In fact the three of them had known each other—been friends—for most of their lives. Reave because he had barely an ounce of guile and, as a youth, no real care for his own position with the clan. He hadn’t cared his friend was so different from the others, and continued to stand by Kern when the youth was made an outcast within the Gaud before reaching even his twelfth year. Already people had begun to whisper about the boy with “winter in his bones and the blood of wolves.”
Reave had been the first man to ever call Kern “Wolf-Eye” as one friend often nicknamed another. It stuck. But not always in the best sense.
As for Daol, it was friendship by association. Kern all but lived with Hydallan, Daol’s father, after his own mother died. Learning from the veteran hunter until Hydallan’s own son came of age and Kern was shuffled off by Clan Gaud to be one of the village foragers—a wood axe and basic trap-setting skills his only needs. But his only two friends in the entire village had never let him down, no matter what they personally thought.
“Half a league?” Kern asked, doubting. His frown weighed heavily, far more comfortable on his face than a smile had ever been.
“Smelled it a ways back,” Daol admitted with a slow smile. His gray eyes had a hawk’s look to them, hooded and calm. “Your wolf has a real nose. He’s already faded around behind us.”
Kern turned to look, knowing he would be unlikely to spot Frostpaw unless the animal was either hungry or maddened. Still, he’d gotten used to the dire wolf’s company. Even come to appreciate the infrequent sightings. They all had, as the animal dogged their tracks from Conall Valley, over the western Teeth and the Pass of Blood, and had even run down its fair share of Vanir.
Daol grabbed Kern’s arm and turned him nearly halfway around, then used the tip of his bow to point between a pair of leaf-budding apple trees. “Wait for him.”
There. A stealthy shadow passing between the trees, all strength and grace.

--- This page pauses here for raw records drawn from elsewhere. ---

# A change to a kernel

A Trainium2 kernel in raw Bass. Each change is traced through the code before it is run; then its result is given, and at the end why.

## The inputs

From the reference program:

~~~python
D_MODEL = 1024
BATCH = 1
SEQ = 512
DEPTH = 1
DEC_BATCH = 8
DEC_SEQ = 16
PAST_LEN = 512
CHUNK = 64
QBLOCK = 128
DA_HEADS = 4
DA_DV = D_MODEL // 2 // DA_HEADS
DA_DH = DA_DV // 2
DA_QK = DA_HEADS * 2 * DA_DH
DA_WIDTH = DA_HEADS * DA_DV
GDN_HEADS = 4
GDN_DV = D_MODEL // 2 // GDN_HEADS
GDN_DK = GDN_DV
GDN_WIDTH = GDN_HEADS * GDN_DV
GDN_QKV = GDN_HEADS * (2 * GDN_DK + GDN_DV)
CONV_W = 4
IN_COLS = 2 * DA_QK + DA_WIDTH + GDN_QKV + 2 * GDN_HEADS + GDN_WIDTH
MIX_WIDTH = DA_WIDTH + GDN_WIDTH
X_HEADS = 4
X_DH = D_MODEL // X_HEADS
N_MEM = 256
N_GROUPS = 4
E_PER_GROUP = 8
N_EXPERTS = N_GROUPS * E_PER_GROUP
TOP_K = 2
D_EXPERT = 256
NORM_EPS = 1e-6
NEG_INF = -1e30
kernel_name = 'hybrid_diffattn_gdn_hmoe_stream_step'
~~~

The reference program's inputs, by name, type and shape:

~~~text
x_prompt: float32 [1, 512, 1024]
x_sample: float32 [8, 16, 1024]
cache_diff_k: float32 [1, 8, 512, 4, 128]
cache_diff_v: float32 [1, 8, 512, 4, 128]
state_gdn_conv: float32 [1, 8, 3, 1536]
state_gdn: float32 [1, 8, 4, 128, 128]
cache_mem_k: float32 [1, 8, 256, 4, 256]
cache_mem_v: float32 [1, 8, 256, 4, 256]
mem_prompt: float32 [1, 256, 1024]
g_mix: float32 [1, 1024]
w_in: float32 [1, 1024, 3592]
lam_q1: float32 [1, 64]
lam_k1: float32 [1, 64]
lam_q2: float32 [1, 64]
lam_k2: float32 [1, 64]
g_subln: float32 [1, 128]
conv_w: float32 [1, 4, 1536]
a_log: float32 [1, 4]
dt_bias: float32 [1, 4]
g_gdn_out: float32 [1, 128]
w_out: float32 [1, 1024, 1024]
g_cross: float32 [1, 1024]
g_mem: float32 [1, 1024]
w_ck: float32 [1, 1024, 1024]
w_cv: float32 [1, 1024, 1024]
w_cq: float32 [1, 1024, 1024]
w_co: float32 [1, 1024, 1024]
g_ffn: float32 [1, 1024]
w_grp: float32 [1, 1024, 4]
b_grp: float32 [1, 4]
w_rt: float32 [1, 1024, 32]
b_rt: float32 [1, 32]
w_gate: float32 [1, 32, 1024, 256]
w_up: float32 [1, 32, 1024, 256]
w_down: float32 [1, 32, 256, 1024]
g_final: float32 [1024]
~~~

Nothing like a timber dog, the dire wolf was a large brute, eight hands across the shoulders and nearly twelve-stone weight these days after a winter feasting on the trail of warm corpses left behind Kern’s ragged band. Silver-gray fur except for a dark band around the eyes, like a mask, and the white front forepaw that had given him his name. A rogue without a pack.
No. Not without a pack. Frostpaw had Kern and the others as much as any of them could claim each other.
The wolf dodged behind some bramble, and was lost.
“Still back there,” Kern said to no one in particular. Still amazed.
It had made more sense in the deprivation of the long winter. Where Kern’s small band traveled, they left behind a ready source of food for any scavenger. Also, at one point Kern had wrestled the animal—driven at him by hunger—to the ground, dominating the animal in a way that all wolves and most men understood. But with spring arrived at last, and the return of plentiful game . . .
He readjusted his bedroll sling, easing where the rope bit into his shoulder. “Why does he still follow?” he asked no one in particular.
Aodh marched along beneath the shade of some spreading red cedar, fingers pressed to his temples. For days on the march south he’d complained of severe headaches. He blamed them on the beating Ossian had handed him in the Breaknecks. An accusation Ossian shouldered with great pleasure. “Might as well ask that about any of us,” he groused.
Kern did not need to ask it of the other warriors. He knew, or suspected, what lay behind most reasons of the men and women who had turned outcast to follow him.
And these five in particular?
Daol and Reave, beyond their friendship, also felt responsible for allowing Cul Chieftain to cast Kern out of the clan, abandoning him to the wilderness in the harsh depths of winter. That had happened on the journey to take the body of Burok Bear-Slayer to his final rest at the Field of the Chiefs. Burok had been a man Kern respected, and, he felt, one of the few in Gaud to show him any measure of respect in return. But Cul, seizing the chieftain’s role by traditional challenge, had never trusted Kern. Not his odd appearance or the strangeness that followed him.
His casting Kern away from the clan had come as no real surprise, and Kern himself had kept Reave in check, preventing the large man from coming to the outcast’s defense and ruining his own position with the clan. But both Reave and Daol had anguished over that decision.
Then the Vanir had attacked, killing several of Cul’s men and taking Daol as a slave. Also Maev, Burok’s daughter. Kern, having tracked the Vanir pack, helped run off the final attackers, then set himself to go after the captured kin. Refusing to abandon them, no matter his own standing within the clan.